また、地政学的背景も注目すべき要素です。カナダはアメリカやヨーロッパをはじめ、アジア諸国にもブルーベリーを輸出しており、特に中国や日本の市場では需要が増加しています。しかし、貿易摩擦や関税の変動などの地政学的リスクが輸出に与える影響を管理する必要があります。さらに、気候変動もこの産業にとって重大な課題です。たとえば、豪雨や旱魃(かんばつ)が頻発することで、ブルーベリーの栽培に必要な安定した気象条件が崩れる可能性があります。

ブルーベリー栽培の拡大を続けながら、持続可能性を維持するためには具体的な対策が必要です。

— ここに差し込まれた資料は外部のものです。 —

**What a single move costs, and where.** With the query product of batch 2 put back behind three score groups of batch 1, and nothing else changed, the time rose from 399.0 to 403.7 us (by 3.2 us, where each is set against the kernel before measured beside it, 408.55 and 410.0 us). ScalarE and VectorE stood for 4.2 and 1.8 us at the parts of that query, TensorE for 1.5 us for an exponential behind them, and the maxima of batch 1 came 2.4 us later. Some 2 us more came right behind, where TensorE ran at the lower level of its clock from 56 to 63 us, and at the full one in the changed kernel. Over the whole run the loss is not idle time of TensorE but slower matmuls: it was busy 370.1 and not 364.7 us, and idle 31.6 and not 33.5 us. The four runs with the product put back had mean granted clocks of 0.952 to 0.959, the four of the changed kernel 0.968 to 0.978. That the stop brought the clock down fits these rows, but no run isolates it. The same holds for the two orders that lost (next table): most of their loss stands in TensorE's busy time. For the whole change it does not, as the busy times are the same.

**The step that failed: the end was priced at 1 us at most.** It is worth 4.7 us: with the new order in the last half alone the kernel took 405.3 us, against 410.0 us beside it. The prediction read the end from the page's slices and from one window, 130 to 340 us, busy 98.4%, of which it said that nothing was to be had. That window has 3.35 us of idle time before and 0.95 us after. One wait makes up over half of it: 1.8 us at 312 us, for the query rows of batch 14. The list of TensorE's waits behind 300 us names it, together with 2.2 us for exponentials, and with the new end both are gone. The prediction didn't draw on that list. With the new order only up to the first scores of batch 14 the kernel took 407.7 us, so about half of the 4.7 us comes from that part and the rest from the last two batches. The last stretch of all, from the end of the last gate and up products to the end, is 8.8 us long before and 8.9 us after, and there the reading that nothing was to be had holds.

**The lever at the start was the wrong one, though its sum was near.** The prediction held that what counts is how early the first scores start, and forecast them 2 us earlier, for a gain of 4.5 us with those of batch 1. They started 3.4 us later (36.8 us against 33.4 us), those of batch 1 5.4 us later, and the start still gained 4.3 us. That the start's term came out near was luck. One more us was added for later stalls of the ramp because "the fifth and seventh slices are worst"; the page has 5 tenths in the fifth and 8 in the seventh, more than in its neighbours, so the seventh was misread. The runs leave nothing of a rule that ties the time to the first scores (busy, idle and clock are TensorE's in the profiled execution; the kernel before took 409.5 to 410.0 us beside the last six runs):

たとえば、気候変動への適応策として耐性種の開発や、農地の灌漑(かんがい)システムの改善、農業のデジタル化が挙げられます。また、生産地別に生産量の分散化を行うことで、自然災害によるリスクを軽減できると考えられます。政府は持続可能な農業政策の推進に力を入れるべきであり、国際機関もこれを支援するための技術的および資金的支援を行うことが期待されます。

全体として、2022年のカナダのブルーベリー生産量は180,117トンと回復傾向を見せており、世界的な需要の高まりも背景に、積極的な持続可能性への取り組みが今後の課題といえるでしょう。この成長を維持し、地球環境と調和した形で拡大していくためには、国内外の協力と農業分野でのイノベーションが不可欠です。